The End. Wouldn’t it be a relief if you could just end a poem like that? Every reader would know the poem had resoundingly concluded. However, most of us would like to be more subtle with our poetic craft, to signal the end with the structure of the poem, the imagery, or the pacing of the line. We have some suggestions on how to do this.
To arrive at this list of techniques, we studied a lot of theory like Barbara Herrnstein Smith’s Poetic Closure: A Study of How Poems End—wonderful gems buried in extraordinarily dull sentences. We read it, so you don’t have to. We thought hard about how the end works in poems we admired. And we consulted friends and colleagues like Ellen Bass, Sarah Bitter, Paul Valery, Stanley Kunitz, and Joy Katz.

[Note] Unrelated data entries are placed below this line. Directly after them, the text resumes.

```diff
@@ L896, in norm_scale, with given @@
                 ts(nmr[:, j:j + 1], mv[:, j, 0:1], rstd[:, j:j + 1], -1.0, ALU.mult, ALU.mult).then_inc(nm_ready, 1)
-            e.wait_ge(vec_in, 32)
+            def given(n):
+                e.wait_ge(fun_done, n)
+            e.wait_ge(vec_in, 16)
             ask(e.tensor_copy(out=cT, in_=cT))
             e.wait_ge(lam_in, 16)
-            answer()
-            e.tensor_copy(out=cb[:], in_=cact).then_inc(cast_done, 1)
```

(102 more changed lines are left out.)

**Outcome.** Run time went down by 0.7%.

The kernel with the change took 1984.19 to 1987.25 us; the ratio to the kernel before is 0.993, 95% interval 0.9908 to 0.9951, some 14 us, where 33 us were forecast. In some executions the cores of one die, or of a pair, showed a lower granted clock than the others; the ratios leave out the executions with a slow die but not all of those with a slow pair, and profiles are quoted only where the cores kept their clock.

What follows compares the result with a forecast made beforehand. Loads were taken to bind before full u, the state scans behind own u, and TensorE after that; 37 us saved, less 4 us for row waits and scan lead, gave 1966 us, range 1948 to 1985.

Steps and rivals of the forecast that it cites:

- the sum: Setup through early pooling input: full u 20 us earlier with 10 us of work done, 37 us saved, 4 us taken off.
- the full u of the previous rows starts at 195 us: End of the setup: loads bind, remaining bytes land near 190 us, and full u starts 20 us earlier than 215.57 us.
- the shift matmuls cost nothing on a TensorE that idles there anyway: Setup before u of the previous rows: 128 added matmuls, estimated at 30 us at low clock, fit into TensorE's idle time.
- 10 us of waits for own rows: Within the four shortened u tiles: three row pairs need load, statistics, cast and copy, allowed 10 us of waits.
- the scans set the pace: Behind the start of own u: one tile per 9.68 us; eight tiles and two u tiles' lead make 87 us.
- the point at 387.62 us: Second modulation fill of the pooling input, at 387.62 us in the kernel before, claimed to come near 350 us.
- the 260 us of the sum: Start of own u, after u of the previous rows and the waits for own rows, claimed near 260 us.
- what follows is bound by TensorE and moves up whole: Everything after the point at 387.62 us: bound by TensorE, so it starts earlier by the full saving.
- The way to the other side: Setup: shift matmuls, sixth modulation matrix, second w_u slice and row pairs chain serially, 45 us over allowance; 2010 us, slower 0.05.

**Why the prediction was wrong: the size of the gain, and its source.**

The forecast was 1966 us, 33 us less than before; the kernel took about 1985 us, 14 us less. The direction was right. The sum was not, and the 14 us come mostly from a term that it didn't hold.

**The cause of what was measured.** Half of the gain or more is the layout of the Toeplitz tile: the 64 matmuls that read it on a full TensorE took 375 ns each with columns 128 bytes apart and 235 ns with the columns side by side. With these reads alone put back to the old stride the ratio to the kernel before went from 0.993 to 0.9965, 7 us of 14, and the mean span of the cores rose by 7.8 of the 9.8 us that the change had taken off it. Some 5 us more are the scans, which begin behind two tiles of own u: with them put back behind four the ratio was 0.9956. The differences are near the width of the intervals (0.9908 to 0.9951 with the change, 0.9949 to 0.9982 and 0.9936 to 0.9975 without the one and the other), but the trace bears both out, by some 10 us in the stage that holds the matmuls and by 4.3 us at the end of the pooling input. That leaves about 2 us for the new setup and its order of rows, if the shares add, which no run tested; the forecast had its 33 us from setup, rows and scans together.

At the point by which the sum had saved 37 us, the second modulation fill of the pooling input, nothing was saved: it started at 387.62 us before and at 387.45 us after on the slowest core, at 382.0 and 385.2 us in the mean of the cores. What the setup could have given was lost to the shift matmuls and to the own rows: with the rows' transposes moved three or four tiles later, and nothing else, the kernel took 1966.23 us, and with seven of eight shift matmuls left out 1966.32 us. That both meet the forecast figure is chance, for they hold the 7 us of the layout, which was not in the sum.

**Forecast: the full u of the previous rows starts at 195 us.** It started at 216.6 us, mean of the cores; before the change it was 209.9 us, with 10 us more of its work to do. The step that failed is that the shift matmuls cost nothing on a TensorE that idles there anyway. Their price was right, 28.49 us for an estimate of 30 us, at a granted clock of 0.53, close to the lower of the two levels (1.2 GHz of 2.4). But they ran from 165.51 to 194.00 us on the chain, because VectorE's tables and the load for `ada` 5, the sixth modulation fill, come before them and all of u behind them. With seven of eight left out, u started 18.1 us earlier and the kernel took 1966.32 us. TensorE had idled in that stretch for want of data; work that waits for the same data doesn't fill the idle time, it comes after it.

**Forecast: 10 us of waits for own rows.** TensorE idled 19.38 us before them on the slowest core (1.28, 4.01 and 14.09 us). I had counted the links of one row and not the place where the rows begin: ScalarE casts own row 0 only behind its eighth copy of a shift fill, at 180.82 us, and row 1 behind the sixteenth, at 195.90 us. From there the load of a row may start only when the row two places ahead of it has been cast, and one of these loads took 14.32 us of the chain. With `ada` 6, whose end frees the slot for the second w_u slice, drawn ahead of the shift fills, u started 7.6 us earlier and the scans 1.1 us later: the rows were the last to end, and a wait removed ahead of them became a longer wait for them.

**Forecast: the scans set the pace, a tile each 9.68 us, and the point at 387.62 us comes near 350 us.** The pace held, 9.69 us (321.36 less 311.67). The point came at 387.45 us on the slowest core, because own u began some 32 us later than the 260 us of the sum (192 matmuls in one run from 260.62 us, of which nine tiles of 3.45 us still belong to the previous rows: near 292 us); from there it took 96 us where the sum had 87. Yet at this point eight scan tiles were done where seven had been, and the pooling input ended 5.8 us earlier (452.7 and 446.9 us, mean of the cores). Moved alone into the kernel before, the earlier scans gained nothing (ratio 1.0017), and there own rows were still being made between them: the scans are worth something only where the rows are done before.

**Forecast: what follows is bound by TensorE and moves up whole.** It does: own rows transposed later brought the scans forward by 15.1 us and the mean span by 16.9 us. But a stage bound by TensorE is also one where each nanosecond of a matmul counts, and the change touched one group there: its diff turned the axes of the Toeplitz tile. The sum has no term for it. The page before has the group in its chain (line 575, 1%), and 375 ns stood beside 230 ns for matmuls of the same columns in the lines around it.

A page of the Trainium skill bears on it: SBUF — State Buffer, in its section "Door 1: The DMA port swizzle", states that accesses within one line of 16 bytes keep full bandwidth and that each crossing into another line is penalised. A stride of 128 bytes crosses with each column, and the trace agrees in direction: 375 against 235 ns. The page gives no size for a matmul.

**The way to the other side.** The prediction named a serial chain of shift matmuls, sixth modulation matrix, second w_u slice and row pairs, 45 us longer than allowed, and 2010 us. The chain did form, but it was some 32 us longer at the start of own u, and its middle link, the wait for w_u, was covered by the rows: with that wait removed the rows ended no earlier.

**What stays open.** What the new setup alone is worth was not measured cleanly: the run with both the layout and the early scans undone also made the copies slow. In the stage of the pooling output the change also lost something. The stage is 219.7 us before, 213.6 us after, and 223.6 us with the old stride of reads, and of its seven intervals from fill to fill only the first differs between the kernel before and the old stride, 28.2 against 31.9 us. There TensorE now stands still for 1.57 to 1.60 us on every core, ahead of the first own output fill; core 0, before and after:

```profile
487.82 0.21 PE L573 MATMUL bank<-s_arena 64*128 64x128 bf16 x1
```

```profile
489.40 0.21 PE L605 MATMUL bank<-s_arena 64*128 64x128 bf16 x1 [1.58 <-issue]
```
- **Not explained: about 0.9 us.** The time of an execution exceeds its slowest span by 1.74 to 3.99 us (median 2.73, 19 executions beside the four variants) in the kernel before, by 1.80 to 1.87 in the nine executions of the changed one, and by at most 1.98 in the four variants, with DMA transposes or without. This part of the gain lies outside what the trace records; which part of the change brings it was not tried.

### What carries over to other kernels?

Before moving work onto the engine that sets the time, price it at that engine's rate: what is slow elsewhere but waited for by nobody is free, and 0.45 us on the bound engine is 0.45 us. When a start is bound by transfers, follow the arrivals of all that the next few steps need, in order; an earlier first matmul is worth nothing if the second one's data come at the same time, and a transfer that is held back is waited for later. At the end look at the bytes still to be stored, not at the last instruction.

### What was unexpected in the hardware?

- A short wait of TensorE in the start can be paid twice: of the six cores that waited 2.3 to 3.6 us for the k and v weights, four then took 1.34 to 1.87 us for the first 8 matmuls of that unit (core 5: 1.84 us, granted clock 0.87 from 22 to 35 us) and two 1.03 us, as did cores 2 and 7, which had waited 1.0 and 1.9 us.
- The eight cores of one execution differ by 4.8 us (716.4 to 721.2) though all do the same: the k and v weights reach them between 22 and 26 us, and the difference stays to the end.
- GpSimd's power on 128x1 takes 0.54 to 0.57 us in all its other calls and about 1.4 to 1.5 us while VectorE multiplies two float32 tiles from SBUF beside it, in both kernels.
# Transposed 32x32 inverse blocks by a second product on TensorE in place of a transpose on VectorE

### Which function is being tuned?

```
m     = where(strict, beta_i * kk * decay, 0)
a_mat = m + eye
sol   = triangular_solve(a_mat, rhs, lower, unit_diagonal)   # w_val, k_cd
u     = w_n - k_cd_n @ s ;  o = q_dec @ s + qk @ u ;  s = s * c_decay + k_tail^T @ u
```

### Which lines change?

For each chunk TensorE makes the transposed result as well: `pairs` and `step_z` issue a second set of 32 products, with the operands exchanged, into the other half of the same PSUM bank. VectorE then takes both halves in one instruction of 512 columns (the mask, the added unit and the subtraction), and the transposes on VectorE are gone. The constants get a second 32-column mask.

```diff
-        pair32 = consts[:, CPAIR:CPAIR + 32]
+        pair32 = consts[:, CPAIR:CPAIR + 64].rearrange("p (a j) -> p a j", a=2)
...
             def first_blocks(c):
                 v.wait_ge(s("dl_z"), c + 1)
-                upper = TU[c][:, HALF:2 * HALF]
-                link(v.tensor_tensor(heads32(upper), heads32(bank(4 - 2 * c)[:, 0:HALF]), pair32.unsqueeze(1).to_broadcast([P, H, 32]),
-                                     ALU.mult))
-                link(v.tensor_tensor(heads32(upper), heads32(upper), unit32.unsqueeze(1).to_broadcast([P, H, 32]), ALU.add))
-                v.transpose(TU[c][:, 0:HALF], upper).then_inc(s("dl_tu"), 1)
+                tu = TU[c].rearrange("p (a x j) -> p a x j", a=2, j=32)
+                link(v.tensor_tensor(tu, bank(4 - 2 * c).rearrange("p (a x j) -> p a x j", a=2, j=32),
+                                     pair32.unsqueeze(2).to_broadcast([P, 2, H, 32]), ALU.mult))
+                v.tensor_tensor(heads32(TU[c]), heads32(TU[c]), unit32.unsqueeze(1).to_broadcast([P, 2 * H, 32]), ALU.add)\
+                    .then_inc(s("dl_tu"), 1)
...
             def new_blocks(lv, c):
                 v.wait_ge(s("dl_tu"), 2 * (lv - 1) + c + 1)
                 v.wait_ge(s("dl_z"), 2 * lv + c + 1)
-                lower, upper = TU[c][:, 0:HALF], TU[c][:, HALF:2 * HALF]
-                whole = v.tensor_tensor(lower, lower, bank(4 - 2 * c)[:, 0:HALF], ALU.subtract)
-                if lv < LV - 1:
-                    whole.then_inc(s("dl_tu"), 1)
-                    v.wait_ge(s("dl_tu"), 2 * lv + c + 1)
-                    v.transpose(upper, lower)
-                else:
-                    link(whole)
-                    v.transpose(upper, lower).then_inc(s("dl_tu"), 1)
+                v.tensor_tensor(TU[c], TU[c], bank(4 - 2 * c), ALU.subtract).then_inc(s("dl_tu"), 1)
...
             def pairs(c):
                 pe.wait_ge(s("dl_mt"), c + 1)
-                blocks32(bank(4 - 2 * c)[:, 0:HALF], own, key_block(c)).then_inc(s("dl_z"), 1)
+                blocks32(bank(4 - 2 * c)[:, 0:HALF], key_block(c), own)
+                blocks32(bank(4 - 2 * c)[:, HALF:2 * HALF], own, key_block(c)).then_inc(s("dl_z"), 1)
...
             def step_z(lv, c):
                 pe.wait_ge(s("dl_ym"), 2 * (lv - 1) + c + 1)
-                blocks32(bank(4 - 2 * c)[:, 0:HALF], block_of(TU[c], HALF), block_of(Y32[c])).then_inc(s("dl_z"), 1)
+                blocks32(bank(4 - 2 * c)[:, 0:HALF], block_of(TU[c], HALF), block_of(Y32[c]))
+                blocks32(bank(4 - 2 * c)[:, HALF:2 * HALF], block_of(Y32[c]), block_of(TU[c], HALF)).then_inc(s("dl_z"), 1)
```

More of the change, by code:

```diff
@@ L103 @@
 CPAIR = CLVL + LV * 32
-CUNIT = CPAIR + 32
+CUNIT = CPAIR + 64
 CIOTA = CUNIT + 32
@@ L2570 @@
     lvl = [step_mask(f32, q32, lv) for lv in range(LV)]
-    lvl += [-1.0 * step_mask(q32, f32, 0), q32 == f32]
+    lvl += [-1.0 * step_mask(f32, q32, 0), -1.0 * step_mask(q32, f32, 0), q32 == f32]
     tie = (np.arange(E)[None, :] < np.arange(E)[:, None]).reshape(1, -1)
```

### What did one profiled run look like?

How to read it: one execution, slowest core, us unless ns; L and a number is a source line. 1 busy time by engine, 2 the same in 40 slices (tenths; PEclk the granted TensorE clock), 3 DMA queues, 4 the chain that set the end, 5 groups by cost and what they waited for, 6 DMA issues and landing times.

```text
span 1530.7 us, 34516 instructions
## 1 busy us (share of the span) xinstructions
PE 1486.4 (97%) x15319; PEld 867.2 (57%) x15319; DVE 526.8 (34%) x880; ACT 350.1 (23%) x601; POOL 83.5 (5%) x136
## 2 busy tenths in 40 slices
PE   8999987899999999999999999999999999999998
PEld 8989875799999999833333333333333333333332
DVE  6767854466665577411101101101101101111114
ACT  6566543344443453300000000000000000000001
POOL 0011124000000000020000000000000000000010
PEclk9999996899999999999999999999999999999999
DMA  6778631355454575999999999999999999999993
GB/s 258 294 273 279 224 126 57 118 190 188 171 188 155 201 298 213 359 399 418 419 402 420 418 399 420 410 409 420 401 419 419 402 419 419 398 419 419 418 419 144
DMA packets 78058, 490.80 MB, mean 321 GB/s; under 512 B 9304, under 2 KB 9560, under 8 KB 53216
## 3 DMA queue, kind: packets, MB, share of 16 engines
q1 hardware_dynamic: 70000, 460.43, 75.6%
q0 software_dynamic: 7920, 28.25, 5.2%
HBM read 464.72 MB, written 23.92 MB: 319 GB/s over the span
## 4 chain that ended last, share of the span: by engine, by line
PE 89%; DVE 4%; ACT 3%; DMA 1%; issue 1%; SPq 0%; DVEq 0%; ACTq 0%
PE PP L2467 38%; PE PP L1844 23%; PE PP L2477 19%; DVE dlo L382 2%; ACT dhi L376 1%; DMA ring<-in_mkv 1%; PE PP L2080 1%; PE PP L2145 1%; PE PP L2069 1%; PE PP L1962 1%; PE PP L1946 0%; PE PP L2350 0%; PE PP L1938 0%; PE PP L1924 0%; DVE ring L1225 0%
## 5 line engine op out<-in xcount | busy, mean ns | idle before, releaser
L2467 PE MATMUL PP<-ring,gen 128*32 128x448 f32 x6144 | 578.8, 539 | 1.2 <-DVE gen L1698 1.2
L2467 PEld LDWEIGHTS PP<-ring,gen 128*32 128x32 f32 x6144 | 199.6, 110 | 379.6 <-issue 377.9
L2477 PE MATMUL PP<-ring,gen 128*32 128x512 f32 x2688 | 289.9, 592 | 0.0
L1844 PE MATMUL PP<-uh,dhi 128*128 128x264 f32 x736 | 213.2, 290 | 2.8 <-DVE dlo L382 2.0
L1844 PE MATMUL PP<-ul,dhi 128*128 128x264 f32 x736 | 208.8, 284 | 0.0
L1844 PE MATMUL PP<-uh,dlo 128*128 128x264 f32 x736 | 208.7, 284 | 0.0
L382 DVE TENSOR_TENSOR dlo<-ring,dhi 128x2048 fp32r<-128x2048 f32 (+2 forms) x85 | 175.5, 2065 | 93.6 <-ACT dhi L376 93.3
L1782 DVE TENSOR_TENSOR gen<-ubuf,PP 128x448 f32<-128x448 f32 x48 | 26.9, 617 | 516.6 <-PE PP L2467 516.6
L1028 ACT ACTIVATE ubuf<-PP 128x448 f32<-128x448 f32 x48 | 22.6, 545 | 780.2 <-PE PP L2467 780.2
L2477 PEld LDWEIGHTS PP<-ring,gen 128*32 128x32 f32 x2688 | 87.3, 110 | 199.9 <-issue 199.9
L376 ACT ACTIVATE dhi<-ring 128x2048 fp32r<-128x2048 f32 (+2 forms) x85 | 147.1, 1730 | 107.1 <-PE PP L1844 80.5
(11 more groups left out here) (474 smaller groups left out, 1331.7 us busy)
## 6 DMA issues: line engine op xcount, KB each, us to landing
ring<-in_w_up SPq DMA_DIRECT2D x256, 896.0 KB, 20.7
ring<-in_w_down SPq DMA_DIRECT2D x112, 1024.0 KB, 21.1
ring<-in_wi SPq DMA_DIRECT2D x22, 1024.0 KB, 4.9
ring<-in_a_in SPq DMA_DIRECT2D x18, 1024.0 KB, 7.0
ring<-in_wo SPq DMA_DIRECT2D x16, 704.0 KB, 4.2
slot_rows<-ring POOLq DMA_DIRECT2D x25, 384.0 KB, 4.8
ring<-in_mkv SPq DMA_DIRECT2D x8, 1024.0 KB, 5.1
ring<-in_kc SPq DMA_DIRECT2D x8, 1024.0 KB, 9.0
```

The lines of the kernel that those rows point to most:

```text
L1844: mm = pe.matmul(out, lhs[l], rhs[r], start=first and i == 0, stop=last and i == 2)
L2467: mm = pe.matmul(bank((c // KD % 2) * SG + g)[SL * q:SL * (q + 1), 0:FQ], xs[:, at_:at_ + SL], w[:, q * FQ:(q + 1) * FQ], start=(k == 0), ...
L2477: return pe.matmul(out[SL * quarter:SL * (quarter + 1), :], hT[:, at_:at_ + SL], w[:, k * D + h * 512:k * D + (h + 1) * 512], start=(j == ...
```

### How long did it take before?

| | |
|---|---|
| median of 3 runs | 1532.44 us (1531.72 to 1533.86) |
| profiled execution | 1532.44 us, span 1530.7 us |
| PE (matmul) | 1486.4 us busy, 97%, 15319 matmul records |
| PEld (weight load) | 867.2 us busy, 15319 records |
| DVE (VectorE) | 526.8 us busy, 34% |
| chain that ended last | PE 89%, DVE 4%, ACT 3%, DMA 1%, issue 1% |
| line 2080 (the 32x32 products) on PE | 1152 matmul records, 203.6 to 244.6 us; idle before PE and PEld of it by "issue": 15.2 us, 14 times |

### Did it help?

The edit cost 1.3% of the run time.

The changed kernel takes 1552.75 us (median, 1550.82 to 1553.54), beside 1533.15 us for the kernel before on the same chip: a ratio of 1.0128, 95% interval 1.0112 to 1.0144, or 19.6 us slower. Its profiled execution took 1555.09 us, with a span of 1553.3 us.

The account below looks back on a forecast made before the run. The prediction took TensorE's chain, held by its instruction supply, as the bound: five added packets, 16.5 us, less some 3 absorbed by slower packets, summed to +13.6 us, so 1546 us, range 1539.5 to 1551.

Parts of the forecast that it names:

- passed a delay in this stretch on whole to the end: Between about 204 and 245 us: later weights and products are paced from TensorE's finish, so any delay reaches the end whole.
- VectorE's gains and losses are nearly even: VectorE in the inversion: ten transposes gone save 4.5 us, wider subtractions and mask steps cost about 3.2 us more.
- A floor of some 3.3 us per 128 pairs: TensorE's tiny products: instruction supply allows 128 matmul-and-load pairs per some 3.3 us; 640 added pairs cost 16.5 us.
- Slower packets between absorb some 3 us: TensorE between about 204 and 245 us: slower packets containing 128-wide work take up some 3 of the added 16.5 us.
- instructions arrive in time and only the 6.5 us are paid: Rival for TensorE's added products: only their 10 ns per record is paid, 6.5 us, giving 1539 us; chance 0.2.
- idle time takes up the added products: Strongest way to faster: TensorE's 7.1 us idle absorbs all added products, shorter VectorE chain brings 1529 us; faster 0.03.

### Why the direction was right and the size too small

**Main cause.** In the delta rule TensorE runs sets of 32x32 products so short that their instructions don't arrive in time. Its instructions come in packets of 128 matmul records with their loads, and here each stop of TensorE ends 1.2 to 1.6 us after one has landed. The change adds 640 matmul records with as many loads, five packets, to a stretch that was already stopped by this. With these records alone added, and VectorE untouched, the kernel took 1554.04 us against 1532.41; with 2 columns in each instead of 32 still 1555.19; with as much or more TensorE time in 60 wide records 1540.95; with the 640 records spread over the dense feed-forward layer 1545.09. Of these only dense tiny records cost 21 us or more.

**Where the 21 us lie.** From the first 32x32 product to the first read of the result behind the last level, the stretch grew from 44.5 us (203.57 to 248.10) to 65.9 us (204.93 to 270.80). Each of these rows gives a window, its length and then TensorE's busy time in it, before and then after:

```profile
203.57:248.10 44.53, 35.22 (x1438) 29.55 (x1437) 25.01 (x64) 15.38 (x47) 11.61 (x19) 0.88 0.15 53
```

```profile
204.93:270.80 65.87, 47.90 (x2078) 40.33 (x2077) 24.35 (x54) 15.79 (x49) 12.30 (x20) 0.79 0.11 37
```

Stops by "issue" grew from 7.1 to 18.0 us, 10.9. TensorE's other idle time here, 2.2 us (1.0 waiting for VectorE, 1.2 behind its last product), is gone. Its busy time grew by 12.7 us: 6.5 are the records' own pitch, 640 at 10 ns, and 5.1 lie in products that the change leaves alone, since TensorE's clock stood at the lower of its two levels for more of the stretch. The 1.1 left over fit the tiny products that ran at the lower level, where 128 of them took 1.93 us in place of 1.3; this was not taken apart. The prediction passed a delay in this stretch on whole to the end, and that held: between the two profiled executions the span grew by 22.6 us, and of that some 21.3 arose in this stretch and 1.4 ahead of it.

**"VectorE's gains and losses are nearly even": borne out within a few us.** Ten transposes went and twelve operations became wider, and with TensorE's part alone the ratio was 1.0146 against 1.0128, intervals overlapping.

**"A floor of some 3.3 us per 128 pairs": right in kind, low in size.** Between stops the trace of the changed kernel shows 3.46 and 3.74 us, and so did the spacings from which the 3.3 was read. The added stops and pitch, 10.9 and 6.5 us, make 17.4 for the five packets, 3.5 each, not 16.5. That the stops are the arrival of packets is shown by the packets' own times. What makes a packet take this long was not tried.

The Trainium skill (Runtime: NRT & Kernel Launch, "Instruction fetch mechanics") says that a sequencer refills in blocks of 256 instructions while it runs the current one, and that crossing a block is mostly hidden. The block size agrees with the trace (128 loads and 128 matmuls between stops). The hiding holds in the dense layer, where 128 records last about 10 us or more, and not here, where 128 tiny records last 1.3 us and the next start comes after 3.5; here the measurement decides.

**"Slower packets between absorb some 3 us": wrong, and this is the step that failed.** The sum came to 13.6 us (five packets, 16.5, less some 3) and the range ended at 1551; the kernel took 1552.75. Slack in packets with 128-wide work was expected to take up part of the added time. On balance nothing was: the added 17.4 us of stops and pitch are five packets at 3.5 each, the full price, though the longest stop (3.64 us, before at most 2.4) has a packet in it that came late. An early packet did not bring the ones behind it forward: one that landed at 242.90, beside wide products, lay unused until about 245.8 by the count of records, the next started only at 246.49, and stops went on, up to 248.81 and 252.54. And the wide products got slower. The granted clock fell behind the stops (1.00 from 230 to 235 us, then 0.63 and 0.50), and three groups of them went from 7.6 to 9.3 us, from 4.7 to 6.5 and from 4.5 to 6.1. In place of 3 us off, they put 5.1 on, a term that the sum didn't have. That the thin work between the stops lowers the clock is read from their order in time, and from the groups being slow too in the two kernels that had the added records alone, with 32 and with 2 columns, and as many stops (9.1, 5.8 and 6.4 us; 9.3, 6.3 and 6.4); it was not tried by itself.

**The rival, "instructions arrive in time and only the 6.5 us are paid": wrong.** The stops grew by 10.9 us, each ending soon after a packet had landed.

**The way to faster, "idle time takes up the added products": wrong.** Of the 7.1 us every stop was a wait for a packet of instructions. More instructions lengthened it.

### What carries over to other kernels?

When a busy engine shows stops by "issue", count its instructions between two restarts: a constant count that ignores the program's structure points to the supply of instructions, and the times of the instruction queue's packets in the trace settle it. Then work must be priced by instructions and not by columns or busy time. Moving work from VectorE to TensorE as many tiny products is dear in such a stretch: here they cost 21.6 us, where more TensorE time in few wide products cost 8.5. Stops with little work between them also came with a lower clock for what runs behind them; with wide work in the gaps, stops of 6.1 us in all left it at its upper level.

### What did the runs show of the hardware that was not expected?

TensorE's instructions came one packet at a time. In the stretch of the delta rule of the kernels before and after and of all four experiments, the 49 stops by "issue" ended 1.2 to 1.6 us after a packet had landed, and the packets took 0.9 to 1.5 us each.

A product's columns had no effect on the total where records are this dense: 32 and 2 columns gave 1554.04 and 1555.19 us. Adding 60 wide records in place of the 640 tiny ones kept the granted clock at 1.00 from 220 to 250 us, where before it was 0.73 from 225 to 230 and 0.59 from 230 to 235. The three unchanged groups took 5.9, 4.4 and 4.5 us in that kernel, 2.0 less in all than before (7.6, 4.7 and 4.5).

We think of the ends of poems as thresholds. These techniques nail them down.
- Create a poetic structure with an end point. A sonnet or other closed form is the obvious one, but you can build your own in free verse.
- Name an event people associate with ending: sleep, death, winter, homecoming.
- Use verbs with a terminal motion: falling, sinking, disappearing. Herrnstein Smith says, “There is a kinesthetic aspect to our responses, as if were subliminally, but nevertheless physically, participating in the motion so described . . .We feel in our bodies things are coming to an end.”
- Use words that mean stop: stop, over, shut, close, end, good-bye.
- End with a literal exit: a speaker walks away, drives away, walks out a door.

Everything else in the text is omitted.